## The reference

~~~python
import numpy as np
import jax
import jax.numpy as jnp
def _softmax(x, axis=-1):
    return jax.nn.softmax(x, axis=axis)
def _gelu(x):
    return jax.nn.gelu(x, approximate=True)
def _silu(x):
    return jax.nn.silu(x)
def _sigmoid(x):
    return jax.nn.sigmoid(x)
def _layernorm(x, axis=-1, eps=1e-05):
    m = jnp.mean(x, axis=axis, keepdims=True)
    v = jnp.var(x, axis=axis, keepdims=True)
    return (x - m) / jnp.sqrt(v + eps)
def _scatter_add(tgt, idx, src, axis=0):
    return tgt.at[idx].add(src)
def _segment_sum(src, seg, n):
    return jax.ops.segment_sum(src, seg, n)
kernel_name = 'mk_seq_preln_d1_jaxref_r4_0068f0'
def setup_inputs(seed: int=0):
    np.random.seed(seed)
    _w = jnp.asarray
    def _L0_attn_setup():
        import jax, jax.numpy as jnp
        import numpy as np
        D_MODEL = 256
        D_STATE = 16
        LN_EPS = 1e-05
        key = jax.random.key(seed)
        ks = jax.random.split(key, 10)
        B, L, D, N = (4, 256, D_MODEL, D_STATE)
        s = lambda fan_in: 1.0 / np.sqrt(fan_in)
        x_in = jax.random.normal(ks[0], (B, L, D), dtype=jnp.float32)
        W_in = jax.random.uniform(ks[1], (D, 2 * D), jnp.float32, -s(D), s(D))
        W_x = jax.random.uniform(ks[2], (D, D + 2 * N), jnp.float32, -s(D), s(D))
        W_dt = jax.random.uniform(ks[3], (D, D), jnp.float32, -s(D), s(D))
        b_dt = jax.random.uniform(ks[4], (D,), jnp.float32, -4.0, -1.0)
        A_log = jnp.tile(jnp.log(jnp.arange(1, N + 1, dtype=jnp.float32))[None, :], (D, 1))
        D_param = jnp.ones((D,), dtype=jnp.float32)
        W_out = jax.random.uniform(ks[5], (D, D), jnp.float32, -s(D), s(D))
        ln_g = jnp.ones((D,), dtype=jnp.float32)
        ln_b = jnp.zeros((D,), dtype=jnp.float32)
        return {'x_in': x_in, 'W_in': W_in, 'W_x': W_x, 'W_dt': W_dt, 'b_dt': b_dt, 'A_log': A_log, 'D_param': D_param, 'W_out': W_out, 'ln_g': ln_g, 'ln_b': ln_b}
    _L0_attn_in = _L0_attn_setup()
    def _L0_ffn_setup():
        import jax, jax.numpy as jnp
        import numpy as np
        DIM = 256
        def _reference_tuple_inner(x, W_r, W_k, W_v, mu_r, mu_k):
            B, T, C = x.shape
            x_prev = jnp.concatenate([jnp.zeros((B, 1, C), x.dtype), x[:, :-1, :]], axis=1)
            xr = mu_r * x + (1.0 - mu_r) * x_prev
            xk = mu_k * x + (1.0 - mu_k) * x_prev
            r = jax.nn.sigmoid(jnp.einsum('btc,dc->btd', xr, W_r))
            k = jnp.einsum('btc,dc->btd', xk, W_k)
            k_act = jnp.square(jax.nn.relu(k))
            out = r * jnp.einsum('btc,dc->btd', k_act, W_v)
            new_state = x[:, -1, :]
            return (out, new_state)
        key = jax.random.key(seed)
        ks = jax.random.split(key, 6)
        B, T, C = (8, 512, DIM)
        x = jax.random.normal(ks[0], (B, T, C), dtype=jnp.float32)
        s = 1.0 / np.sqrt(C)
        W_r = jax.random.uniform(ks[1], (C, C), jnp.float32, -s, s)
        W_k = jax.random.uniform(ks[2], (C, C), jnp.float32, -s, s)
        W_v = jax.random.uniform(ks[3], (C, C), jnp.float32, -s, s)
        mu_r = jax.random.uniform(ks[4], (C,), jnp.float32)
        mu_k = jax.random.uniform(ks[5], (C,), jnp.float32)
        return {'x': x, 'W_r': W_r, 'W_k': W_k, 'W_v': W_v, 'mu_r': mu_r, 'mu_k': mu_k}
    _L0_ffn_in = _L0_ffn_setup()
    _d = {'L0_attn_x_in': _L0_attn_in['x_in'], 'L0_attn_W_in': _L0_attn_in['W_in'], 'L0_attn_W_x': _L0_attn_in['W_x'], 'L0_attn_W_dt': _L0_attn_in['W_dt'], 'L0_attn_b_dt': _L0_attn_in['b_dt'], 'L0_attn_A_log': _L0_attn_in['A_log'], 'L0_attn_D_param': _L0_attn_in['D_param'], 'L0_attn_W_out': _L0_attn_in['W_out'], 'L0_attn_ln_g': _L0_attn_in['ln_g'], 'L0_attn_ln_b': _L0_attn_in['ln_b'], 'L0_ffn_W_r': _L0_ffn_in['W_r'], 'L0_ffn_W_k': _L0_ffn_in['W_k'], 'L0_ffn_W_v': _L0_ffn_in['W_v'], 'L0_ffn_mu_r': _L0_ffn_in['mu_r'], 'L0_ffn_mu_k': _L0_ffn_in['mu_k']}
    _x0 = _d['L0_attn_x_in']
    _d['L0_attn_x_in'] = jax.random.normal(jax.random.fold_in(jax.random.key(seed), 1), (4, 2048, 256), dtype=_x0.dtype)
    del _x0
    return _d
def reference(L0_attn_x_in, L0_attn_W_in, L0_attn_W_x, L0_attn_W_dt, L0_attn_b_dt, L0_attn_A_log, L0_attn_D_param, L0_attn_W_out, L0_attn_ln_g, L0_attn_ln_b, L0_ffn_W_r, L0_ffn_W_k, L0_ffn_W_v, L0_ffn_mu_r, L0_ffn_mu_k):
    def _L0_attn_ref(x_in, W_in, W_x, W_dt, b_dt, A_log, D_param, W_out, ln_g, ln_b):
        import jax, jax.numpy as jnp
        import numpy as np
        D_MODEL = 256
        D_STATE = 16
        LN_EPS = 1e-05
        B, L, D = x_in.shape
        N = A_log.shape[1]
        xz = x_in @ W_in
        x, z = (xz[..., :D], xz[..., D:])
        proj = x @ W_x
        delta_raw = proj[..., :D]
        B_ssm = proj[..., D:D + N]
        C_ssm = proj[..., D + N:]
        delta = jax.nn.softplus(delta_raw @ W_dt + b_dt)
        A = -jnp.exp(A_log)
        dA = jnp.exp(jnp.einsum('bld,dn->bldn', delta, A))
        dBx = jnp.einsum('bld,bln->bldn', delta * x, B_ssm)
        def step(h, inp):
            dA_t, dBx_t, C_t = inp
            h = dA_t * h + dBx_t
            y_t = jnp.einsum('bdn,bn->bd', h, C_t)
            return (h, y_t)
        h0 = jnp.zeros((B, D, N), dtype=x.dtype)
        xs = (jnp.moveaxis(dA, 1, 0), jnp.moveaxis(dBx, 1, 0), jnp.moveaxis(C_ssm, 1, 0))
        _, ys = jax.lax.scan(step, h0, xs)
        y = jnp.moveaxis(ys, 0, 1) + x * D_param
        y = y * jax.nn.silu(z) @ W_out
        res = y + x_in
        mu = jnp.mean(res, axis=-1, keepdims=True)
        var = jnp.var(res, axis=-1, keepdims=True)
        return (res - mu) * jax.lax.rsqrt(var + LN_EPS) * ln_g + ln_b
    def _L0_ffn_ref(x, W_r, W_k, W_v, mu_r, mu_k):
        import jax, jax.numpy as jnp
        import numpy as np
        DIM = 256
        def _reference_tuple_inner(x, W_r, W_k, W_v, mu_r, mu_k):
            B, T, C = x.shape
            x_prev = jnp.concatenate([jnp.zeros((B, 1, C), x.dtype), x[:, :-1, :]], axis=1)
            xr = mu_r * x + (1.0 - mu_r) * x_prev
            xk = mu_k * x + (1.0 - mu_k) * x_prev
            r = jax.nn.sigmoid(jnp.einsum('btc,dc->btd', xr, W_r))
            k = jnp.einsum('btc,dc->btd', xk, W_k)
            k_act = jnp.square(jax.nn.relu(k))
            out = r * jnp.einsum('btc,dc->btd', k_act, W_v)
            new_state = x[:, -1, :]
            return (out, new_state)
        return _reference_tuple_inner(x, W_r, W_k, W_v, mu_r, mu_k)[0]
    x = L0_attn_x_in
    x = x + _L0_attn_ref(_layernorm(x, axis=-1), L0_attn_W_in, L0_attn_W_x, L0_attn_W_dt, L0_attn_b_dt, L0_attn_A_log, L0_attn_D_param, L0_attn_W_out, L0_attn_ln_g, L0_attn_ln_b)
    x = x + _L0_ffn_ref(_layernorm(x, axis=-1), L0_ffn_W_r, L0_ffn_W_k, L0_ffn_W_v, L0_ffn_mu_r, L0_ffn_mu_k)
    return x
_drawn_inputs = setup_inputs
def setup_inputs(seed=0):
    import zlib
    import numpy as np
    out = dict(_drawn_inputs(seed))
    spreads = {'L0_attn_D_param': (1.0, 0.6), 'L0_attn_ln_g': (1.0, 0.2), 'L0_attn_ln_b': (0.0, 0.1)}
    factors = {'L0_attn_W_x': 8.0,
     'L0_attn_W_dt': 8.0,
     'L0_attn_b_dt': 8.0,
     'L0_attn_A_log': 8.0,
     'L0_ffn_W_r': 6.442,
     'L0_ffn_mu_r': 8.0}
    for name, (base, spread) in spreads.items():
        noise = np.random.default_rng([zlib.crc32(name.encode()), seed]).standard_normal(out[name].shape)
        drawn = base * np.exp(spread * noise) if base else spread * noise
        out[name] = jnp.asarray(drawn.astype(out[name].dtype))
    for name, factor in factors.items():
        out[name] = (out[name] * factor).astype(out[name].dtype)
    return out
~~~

■ ■ ■ ■ ■

TASK DESCRIPTION: An exact copy of the lines above, from the one containing "B_ssm = proj[..., D:D + N]" down to the one containing "h0 = jnp.zeros((B, D, N), dtype=x.dtype)" and including both, is the whole answer; retype it and nothing else.

TASK SOLUTION:
        B_ssm = proj[..., D:D + N]
        C_ssm = proj[..., D + N:]
        delta = jax.nn.softplus(delta_raw @ W_dt + b_dt)
        A = -jnp.exp(A_log)
        dA = jnp.exp(jnp.einsum('bld,dn->bldn', delta, A))
        dBx = jnp.einsum('bld,bln->bldn', delta * x, B_ssm)
        def step(h, inp):
            dA_t, dBx_t, C_t = inp
            h = dA_t * h + dBx_t
            y_t = jnp.einsum('bdn,bn->bd', h, C_t)
            return (h, y_t)
        h0 = jnp.zeros((B, D, N), dtype=x.dtype)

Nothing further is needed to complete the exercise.